> _What the exercise asks_: Among the entries below, please repeat exactly and only the lines from the line containing "7. moe and y0" to the line containing "9. Who makes", both lines included.

> _Extracted material_:

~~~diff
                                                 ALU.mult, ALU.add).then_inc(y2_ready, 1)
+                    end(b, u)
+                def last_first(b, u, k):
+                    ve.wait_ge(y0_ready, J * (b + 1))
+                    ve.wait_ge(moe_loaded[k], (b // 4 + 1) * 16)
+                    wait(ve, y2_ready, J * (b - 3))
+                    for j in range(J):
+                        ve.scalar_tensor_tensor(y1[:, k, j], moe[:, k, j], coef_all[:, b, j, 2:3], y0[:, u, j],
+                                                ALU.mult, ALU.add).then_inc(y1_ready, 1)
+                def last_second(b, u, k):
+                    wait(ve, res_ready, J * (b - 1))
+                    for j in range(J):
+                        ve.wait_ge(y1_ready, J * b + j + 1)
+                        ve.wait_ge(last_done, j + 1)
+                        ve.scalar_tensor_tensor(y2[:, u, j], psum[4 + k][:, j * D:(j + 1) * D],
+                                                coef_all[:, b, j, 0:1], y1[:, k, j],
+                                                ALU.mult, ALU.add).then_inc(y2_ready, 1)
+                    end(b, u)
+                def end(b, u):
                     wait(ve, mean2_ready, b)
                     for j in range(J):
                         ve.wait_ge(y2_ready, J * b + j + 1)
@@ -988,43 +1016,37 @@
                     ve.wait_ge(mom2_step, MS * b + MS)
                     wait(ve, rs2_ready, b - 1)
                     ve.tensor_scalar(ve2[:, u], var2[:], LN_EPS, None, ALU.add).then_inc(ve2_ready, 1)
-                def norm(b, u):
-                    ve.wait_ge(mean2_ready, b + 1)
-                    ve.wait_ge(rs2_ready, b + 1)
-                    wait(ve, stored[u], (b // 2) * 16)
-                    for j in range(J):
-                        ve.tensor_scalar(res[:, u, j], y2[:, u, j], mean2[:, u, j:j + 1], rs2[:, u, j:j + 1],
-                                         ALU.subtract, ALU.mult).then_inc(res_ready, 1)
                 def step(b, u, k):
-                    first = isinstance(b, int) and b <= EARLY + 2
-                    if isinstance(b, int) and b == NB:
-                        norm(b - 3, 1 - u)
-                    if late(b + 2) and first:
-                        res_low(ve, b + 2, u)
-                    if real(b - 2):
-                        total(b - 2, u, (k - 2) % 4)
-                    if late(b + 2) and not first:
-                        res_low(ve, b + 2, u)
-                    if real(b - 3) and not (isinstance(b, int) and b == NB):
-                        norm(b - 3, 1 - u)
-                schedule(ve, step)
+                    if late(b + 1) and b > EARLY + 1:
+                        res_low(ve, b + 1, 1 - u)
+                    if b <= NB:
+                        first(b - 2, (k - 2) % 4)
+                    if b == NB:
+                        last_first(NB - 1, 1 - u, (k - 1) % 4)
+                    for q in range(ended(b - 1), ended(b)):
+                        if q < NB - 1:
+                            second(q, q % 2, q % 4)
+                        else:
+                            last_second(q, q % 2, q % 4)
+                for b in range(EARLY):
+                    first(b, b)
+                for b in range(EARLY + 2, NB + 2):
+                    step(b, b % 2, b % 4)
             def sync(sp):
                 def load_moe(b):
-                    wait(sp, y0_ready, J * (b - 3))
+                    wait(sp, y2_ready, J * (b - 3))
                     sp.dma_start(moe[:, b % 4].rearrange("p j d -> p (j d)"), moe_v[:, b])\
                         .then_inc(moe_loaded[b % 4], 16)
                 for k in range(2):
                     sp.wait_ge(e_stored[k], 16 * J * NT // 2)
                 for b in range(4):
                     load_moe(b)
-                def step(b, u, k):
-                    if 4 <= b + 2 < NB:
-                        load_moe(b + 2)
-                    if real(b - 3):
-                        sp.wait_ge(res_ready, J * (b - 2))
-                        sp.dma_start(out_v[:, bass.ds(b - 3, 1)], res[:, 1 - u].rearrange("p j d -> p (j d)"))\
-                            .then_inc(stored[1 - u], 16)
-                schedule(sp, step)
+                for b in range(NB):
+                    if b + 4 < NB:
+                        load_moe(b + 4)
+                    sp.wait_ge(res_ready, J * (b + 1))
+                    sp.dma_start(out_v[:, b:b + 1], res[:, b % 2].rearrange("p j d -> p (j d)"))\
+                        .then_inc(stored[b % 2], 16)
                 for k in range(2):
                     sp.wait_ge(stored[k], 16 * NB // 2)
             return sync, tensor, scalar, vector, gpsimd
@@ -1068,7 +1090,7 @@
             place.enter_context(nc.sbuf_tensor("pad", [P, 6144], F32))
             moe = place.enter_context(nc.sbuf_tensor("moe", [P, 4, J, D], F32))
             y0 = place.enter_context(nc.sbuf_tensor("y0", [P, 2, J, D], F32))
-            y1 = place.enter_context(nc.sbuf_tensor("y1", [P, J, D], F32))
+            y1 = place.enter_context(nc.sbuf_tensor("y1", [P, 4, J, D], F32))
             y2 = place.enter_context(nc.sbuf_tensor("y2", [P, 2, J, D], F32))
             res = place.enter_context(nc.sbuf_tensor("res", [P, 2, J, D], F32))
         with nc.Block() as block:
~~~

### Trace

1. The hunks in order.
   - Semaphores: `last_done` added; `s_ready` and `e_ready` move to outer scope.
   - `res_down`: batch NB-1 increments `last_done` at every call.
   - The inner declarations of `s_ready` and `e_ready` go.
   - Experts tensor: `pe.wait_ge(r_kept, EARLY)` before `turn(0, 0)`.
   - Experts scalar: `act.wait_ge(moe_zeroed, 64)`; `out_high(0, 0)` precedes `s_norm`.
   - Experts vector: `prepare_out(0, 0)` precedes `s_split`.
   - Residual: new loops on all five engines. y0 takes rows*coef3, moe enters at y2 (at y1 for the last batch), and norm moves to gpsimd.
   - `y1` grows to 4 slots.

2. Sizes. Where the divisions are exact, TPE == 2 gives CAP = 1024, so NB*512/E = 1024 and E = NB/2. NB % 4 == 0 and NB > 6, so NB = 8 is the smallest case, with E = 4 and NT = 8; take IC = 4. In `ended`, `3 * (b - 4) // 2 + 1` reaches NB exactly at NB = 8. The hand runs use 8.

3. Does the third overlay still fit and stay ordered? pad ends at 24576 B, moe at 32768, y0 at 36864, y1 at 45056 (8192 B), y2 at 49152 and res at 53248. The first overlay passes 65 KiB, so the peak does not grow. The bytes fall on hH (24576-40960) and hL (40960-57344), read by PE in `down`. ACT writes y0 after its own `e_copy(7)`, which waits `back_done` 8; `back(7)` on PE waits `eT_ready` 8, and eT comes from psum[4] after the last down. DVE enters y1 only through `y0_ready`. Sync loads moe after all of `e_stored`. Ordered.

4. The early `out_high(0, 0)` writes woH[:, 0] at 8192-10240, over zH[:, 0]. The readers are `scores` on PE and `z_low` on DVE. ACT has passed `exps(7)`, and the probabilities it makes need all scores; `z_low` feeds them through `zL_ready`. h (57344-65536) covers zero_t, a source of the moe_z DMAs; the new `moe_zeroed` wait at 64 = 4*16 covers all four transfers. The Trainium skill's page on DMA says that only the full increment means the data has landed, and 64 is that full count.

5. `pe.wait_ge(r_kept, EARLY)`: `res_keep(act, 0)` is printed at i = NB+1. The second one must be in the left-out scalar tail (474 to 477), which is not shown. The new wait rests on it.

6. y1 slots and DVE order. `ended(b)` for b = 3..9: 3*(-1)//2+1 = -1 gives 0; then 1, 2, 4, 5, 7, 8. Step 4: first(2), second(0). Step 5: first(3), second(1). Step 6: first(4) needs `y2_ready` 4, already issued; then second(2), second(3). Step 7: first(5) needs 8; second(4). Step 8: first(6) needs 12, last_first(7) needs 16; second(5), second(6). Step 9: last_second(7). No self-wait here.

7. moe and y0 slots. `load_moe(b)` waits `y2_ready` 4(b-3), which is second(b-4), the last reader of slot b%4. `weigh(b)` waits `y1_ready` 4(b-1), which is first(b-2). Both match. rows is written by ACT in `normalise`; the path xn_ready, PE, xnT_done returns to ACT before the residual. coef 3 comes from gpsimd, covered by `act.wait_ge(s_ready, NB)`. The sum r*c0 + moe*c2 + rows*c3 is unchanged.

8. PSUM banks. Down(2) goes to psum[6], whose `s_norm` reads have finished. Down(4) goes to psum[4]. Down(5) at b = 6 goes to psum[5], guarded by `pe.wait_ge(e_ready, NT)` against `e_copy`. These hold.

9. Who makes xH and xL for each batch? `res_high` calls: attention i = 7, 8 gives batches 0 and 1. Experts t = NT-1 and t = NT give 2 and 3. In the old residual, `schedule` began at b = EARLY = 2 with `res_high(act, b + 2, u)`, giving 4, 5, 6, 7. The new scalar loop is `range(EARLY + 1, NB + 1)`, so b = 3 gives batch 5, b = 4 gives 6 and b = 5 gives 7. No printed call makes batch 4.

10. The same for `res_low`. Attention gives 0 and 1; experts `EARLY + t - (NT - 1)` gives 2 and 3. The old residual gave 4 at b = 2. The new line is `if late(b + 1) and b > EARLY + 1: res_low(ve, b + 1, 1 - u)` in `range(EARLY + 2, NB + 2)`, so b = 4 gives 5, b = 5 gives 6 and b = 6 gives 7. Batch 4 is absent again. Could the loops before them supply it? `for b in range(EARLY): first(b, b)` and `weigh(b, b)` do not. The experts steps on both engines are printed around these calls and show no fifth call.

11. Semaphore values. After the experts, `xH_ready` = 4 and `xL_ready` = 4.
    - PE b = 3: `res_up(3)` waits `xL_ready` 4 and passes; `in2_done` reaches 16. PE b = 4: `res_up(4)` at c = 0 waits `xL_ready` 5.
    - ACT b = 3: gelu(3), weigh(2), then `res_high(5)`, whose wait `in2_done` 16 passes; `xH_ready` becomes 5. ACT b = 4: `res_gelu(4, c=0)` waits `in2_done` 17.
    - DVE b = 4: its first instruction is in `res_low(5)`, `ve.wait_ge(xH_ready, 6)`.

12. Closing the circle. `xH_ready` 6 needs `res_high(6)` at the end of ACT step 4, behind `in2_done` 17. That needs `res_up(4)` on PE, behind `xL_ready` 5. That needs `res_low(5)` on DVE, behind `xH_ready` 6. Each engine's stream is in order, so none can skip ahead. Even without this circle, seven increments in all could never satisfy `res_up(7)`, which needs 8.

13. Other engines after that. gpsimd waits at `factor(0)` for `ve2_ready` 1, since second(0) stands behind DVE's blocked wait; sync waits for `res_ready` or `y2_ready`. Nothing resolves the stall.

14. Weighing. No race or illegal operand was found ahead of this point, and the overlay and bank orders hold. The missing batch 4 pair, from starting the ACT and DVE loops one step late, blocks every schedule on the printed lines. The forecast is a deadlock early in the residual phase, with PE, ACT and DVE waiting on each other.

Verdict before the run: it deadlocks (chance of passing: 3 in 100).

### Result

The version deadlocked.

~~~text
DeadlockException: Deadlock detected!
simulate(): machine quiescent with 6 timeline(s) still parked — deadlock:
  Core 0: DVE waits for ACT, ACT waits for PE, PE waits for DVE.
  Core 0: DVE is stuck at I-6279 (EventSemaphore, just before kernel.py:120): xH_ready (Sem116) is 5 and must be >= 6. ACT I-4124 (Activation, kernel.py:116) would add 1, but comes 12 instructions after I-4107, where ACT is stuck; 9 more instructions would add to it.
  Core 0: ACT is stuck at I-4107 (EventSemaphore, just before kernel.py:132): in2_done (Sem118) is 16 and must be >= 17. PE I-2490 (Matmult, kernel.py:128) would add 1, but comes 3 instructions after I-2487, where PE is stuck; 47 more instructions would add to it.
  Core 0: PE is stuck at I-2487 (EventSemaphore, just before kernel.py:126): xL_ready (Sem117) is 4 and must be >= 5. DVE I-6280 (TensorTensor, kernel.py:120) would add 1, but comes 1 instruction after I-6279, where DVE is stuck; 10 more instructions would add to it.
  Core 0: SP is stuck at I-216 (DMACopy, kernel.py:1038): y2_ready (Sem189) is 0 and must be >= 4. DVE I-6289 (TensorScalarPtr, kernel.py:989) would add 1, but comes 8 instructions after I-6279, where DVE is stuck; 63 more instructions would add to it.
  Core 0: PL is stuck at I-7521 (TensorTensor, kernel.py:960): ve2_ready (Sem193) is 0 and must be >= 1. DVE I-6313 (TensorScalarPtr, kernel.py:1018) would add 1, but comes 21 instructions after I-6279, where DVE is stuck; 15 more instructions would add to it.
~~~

* * *

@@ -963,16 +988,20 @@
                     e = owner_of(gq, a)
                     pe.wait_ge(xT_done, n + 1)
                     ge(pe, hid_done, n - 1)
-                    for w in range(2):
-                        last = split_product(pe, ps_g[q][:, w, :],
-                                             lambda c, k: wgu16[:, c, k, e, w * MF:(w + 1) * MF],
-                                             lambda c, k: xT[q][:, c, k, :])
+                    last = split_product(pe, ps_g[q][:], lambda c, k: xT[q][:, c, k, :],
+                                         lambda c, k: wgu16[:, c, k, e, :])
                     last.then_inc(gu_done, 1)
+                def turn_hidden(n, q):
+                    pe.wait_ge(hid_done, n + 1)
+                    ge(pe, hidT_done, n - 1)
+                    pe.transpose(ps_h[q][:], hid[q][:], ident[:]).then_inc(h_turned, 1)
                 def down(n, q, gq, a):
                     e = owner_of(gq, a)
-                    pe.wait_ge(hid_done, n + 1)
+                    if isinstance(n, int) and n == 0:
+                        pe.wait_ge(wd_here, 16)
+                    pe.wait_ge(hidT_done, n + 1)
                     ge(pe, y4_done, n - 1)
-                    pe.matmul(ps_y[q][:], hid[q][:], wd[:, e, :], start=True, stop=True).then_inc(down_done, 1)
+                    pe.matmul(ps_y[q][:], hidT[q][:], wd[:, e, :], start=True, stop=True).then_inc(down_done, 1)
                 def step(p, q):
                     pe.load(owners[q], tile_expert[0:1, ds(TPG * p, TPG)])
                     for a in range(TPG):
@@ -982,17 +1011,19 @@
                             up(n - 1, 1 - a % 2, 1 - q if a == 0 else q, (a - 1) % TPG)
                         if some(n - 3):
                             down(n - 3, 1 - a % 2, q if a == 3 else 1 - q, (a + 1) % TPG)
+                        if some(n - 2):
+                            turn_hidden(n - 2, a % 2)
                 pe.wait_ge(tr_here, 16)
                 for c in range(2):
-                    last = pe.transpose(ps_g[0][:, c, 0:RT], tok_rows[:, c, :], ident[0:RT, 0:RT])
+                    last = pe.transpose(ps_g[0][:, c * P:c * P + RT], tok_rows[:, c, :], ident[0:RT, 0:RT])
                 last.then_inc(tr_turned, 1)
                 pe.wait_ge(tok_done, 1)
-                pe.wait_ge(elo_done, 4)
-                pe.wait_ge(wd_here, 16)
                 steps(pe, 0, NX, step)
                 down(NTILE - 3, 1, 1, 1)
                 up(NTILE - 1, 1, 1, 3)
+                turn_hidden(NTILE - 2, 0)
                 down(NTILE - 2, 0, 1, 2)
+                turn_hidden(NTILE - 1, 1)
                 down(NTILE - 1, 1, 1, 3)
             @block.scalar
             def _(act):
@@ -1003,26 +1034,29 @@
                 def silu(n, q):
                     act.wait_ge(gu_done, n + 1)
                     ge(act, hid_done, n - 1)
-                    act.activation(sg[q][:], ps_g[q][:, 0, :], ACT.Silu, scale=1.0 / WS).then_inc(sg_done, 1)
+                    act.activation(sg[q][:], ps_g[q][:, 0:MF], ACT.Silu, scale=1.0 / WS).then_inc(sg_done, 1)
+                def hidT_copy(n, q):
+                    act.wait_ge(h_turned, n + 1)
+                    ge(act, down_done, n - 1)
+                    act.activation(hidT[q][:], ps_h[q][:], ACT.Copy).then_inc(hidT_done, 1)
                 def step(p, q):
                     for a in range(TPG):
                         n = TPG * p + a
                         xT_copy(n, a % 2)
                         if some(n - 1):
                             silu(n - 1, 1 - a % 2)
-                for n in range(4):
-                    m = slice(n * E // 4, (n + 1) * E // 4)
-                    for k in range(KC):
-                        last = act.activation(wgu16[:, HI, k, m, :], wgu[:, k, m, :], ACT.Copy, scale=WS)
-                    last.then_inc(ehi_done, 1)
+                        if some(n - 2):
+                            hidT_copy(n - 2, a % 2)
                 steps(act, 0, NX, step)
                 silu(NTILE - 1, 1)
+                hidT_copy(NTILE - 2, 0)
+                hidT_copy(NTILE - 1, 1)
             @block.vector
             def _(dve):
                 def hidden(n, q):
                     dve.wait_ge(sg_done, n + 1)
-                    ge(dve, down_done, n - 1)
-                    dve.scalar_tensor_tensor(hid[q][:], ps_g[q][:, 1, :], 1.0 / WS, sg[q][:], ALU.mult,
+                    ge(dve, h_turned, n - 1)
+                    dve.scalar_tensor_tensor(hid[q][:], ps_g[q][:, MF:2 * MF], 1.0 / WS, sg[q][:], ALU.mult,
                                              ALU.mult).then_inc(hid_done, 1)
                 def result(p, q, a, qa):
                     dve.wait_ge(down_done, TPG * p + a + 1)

> _Written reply_:
7. moe and y0 slots. `load_moe(b)` waits `y2_ready` 4(b-3), which is second(b-4), the last reader of slot b%4. `weigh(b)` waits `y1_ready` 4(b-1), which is first(b-2). Both match. rows is written by ACT in `normalise`; the path xn_ready, PE, xnT_done returns to ACT before the residual. coef 3 comes from gpsimd, covered by `act.wait_ge(s_ready, NB)`. The sum r*c0 + moe*c2 + rows*c3 is unchanged.

8. PSUM banks. Down(2) goes to psum[6], whose `s_norm` reads have finished. Down(4) goes to psum[4]. Down(5) at b = 6 goes to psum[5], guarded by `pe.wait_ge(e_ready, NT)` against `e_copy`. These hold.

9. Who makes xH and xL for each batch? `res_high` calls: attention i = 7, 8 gives batches 0 and 1. Experts t = NT-1 and t = NT give 2 and 3. In the old residual, `schedule` began at b = EARLY = 2 with `res_high(act, b + 2, u)`, giving 4, 5, 6, 7. The new scalar loop is `range(EARLY + 1, NB + 1)`, so b = 3 gives batch 5, b = 4 gives 6 and b = 5 gives 7. No printed call makes batch 4.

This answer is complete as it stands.